You can now launch jobs on the master node and they will be scheduled
on to this worker node if resource requirements are met.
---------------------------------------------------------------
Final configuration for dragon
cache_path : /data/cryosparc_cache
cache_quota_mb : None
cache_reserve_mb : 10000
desc : None
gpus : [{'id': 1, 'mem': 11721506816, 'name': 'GeForce GTX 1080 Ti'}, {'id': 2, 'mem': 11721506816, 'name': 'GeForce GTX 1080 Ti'}, {'id': 3, 'mem': 11721506816, 'name': 'GeForce GTX 1080 Ti'}]
hostname : dragon
lane : gtx1080
monitor_port : None
name : dragon
resource_fixed : {'SSD': True}
resource_slots : {'CPU': [0, 1, 2, 3, 4, 5, 6, 7, 8, 9, 10, 11, 12, 13, 14, 15, 16, 17, 18, 19, 20, 21, 22, 23, 24, 25, 26, 27, 28, 29, 30, 31, 32, 33, 34, 35, 36, 37, 38, 39, 40, 41, 42, 43, 44, 45, 46, 47, 48, 49, 50, 51, 52, 53, 54, 55, 56, 57, 58, 59, 60, 61, 62, 63, 64, 65, 66, 67, 68, 69, 70, 71, 72, 73, 74, 75, 76, 77, 78, 79, 80, 81, 82, 83, 84, 85, 86, 87], 'GPU': [1, 2, 3], 'RAM': [0, 1, 2, 3, 4, 5, 6, 7, 8, 9, 10, 11, 12, 13, 14, 15]}
ssh_str : cryosparcuser@<real ip here>
title : Worker node dragon
type : node
worker_bin_path : /home/cryosparcuser/cryosparc_app/cryosparc_worker/bin/cryosparcw
---------------------------------------------------------------
Is it now ensured that all workers can access CryoSPARC master ports using the cmm-1
hostname?
yes, I can e.g. ping them:
[cryosparcuser@dragon ~]$ ping cmm1
PING cmm-1 (10.55.229.12) 56(84) bytes of data.

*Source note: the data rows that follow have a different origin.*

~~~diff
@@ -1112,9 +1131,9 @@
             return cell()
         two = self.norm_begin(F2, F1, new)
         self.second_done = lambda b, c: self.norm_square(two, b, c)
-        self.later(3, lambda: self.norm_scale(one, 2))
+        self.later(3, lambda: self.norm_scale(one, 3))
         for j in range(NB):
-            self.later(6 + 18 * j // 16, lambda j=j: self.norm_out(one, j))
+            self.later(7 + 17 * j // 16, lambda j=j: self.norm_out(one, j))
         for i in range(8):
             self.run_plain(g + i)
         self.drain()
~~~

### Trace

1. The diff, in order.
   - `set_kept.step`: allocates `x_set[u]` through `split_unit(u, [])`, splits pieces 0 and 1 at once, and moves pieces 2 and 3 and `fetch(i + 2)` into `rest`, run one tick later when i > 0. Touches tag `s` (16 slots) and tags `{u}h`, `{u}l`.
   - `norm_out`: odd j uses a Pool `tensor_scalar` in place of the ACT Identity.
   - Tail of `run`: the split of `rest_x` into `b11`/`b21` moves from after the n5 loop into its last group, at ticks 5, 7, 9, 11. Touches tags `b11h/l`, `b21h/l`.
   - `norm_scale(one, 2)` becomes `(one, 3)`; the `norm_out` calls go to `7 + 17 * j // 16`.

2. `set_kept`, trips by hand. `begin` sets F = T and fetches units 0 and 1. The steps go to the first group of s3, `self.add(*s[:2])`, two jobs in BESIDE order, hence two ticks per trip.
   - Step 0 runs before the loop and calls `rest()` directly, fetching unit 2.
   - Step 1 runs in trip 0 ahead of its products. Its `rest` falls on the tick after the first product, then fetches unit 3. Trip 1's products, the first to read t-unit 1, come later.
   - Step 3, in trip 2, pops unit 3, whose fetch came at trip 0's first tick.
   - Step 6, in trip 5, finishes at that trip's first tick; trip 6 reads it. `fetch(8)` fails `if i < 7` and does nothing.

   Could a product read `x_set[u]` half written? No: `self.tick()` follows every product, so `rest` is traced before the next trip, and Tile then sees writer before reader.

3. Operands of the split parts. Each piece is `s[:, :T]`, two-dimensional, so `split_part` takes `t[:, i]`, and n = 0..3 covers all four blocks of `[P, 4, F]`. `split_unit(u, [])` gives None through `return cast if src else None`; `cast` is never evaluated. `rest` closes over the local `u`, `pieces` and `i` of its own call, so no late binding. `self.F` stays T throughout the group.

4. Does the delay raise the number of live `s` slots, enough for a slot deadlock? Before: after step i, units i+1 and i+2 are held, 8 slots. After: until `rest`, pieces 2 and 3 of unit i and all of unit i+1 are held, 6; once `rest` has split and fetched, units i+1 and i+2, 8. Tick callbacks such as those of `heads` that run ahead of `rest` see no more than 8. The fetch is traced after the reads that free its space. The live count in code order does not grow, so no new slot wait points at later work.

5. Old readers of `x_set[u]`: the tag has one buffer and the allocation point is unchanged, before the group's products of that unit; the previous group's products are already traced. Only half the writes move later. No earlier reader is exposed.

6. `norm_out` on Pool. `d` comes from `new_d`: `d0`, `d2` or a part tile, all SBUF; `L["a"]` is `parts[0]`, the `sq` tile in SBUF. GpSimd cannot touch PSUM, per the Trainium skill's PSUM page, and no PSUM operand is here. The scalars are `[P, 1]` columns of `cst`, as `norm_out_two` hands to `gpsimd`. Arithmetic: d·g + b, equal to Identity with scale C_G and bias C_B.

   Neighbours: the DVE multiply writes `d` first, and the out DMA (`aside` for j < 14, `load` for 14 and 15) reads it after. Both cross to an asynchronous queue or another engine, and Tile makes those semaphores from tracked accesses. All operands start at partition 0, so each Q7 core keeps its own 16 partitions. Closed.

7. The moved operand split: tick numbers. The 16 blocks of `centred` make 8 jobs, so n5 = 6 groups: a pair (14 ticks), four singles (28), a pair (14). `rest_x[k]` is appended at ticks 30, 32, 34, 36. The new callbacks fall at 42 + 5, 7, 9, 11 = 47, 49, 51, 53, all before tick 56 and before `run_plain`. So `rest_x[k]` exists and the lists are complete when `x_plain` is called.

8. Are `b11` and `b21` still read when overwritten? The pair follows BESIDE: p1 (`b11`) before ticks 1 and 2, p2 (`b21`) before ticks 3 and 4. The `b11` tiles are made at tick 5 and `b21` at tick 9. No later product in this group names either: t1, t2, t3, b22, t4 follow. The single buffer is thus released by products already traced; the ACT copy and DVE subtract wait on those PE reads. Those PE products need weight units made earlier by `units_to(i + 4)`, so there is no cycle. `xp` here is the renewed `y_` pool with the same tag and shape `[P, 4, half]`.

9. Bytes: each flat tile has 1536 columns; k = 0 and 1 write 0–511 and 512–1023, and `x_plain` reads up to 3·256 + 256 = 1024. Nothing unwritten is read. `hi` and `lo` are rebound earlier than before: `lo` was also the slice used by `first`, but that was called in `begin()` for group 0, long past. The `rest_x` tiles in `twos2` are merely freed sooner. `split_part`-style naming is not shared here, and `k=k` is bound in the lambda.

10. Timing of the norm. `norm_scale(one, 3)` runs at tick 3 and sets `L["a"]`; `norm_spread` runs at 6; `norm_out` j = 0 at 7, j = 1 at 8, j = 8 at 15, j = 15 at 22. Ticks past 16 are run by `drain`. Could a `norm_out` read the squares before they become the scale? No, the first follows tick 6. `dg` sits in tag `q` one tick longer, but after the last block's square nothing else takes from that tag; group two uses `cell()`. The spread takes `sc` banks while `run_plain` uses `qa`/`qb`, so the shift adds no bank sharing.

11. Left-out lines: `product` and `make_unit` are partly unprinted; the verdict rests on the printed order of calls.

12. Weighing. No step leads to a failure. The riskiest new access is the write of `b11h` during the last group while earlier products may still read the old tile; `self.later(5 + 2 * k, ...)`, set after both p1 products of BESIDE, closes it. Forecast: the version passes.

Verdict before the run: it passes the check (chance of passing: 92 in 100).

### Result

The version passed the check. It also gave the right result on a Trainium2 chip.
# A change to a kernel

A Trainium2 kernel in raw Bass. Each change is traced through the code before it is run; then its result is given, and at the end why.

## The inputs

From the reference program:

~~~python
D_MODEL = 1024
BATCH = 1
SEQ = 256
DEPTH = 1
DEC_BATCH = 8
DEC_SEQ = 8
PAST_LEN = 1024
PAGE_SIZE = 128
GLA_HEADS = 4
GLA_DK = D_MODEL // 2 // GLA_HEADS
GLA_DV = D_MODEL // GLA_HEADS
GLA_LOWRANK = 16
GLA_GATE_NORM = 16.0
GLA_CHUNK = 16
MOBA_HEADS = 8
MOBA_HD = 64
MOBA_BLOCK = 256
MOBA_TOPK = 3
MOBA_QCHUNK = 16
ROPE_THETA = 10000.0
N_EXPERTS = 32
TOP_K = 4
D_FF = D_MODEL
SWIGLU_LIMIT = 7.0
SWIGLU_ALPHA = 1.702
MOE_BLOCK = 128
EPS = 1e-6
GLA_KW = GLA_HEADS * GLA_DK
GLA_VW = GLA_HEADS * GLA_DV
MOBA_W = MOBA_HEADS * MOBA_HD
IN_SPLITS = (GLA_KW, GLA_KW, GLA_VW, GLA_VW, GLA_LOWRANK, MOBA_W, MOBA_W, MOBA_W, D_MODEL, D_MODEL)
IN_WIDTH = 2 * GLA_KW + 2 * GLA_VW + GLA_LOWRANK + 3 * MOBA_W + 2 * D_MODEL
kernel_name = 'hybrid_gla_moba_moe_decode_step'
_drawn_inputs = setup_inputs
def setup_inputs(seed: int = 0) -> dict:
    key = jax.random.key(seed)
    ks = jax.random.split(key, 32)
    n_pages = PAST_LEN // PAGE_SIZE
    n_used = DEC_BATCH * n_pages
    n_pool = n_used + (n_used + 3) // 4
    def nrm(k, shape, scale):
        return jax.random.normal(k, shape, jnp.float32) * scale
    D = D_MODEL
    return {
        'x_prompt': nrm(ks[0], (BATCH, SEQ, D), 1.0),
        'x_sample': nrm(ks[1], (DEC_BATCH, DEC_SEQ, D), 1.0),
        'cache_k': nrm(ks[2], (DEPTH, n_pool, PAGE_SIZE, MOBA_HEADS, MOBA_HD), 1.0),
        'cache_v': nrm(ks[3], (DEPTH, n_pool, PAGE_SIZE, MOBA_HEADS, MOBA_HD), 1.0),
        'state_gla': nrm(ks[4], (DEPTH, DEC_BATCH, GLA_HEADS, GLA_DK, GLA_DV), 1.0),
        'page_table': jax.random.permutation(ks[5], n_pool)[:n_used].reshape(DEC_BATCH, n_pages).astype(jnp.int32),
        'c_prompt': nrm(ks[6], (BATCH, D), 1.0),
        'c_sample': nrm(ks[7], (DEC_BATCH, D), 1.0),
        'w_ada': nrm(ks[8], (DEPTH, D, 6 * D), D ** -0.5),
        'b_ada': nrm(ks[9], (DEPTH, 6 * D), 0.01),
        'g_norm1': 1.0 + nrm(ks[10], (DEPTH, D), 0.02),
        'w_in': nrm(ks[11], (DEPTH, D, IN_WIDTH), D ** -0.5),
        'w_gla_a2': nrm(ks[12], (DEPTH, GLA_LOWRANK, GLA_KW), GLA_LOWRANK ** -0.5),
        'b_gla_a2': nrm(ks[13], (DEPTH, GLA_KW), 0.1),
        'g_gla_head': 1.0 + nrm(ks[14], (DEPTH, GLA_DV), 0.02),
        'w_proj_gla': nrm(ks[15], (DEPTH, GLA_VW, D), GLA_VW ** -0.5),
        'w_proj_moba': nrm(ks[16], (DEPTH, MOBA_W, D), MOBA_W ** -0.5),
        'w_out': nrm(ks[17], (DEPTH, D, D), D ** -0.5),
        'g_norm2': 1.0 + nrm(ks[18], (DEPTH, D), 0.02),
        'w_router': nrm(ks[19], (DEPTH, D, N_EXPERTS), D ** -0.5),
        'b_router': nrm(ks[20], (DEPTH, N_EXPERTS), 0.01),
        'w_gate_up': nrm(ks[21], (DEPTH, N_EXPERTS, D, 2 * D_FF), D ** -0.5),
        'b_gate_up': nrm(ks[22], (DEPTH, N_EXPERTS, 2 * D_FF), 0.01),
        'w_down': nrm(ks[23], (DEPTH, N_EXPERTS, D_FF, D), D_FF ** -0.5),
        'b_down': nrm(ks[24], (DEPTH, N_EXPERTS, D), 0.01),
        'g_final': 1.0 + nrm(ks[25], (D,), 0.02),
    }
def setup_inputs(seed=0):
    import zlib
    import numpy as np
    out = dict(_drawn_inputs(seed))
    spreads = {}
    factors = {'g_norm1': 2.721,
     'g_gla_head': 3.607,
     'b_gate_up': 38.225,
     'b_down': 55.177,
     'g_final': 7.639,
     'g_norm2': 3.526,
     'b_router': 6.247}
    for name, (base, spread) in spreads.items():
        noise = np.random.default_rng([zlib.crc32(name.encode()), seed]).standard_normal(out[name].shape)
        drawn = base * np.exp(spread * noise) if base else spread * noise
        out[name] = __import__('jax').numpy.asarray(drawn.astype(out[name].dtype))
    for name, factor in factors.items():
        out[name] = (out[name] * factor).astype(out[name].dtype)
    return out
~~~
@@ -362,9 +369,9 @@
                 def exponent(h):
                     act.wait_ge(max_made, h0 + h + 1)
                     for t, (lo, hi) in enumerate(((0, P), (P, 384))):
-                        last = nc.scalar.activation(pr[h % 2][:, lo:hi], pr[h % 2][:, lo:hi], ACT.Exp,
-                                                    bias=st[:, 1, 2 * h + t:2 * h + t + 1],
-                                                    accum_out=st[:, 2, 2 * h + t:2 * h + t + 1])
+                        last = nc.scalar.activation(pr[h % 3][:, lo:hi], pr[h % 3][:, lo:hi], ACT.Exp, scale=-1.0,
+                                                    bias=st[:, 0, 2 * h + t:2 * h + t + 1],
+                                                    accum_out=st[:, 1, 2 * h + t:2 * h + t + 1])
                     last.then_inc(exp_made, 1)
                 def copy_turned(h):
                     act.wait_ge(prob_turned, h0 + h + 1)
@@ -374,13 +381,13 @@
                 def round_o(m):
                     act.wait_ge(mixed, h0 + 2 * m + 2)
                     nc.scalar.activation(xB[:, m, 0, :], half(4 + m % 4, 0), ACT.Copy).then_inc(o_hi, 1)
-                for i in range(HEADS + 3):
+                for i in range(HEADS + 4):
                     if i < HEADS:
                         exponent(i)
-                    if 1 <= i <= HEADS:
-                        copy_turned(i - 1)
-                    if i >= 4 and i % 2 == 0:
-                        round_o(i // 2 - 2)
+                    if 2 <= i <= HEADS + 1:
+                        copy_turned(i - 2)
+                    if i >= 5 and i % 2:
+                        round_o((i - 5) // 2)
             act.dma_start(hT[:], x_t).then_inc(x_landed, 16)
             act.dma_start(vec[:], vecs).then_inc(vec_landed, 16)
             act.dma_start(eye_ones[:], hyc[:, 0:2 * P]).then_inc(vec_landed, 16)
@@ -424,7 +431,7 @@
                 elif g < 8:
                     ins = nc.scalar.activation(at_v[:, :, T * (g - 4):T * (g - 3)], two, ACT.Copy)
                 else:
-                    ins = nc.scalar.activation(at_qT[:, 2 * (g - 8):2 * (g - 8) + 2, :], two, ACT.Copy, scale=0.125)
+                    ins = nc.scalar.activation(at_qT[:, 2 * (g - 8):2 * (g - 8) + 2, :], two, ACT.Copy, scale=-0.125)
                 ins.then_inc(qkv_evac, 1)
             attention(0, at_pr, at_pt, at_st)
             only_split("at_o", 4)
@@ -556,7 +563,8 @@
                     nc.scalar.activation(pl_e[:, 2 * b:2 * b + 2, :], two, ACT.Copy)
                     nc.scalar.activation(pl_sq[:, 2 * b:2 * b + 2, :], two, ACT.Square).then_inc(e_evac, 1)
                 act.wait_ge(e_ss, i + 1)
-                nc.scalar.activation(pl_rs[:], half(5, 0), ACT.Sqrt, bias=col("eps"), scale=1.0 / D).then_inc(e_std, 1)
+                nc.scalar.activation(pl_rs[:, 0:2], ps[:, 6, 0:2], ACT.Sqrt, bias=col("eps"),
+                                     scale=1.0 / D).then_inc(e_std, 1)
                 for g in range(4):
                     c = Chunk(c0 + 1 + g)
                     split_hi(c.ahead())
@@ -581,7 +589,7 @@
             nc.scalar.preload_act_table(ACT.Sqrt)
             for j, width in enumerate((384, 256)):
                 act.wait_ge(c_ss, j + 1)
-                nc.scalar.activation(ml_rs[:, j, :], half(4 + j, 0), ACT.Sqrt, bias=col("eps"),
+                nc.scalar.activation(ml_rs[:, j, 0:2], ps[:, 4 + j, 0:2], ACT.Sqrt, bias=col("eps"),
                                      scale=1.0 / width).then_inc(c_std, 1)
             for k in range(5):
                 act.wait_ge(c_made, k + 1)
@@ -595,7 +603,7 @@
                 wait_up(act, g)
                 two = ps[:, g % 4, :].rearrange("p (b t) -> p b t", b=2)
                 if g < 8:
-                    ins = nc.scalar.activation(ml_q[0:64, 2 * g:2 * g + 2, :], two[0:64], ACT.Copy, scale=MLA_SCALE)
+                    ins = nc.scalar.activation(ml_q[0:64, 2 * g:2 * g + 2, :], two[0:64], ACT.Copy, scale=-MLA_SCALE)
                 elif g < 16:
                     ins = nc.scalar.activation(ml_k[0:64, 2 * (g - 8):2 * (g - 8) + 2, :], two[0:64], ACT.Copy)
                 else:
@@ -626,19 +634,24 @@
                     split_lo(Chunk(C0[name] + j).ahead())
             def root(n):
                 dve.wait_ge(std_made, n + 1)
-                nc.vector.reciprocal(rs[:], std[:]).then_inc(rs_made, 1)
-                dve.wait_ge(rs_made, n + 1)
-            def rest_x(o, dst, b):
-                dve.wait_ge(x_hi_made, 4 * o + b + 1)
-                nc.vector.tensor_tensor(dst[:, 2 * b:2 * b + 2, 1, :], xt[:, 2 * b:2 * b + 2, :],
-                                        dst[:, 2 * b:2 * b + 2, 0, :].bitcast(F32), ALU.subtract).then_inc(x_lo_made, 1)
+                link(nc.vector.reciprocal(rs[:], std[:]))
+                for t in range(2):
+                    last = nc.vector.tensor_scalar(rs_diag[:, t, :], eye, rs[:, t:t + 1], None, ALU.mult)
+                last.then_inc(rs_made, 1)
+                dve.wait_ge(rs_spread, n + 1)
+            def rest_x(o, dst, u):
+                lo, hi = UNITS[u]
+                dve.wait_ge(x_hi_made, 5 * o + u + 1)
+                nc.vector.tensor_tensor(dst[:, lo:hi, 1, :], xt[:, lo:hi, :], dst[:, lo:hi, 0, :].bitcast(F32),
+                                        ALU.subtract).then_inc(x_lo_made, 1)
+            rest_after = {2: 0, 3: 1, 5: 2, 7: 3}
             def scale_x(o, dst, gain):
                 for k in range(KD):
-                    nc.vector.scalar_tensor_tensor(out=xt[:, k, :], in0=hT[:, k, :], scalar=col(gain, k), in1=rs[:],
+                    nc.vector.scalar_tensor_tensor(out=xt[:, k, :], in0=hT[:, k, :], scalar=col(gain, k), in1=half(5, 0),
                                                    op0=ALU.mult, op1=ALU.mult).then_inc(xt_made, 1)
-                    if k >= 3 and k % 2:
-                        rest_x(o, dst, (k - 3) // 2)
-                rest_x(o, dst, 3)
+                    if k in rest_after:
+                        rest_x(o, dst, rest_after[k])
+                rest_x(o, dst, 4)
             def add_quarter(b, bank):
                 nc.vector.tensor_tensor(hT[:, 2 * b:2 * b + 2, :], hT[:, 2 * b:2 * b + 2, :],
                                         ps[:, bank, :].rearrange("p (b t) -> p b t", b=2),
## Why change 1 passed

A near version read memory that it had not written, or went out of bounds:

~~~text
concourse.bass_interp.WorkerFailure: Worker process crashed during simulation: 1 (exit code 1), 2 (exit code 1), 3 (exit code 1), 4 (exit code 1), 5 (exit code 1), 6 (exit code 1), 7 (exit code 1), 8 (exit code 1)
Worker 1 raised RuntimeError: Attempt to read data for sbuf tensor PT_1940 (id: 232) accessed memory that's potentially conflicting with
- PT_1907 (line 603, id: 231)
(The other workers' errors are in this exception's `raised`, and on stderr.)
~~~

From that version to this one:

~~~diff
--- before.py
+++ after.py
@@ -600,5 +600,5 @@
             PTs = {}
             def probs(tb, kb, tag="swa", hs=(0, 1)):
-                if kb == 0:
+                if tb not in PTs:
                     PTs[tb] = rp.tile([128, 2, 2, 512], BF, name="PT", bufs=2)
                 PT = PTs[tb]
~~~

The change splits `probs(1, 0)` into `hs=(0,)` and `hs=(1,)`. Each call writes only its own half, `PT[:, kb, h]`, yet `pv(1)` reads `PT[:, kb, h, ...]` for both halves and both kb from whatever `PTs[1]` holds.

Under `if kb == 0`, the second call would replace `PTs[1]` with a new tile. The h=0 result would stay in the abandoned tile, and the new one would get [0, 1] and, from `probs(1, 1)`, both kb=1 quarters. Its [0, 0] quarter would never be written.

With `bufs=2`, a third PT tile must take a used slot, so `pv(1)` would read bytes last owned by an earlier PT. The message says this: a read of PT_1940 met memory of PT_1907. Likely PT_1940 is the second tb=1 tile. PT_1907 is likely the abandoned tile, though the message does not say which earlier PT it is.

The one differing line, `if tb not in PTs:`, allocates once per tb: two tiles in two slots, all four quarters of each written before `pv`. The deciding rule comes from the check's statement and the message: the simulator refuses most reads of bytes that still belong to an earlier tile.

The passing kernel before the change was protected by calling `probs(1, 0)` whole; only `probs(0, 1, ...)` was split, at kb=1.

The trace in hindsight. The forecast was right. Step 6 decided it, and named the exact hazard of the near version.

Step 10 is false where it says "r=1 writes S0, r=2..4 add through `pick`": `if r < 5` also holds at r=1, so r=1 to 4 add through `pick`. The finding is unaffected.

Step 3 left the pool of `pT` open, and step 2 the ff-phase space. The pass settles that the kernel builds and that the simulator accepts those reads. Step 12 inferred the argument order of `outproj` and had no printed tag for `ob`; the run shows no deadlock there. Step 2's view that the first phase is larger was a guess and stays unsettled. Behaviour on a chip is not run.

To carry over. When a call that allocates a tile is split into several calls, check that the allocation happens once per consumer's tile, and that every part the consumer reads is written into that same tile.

64 bytes from cmm-1 (10.55.229.12): icmp_seq=1 ttl=61 time=0.476 ms
64 bytes from cmm-1 (10.55.229.12): icmp_seq=2 ttl=61 time=0.512 ms
or check if the ports are accessible:
[cryosparcuser@dragon ~]$ for p in `seq 39000 1 39010`; do printf "$p "; if $(nc -zv 10.55.229.12 $p &> /dev/null); then echo available; else echo unavailable; fi; done
39000 available
39001 available
39002 available
39003 available
39004 unavailable
39005 available
39006 available
39007 unavailable
39008 unavailable
39009 unavailable
39010 unavailable
ports 39004 and 39007-39010 are actually allowed on cmm-1
host too, but I believe there are no services running.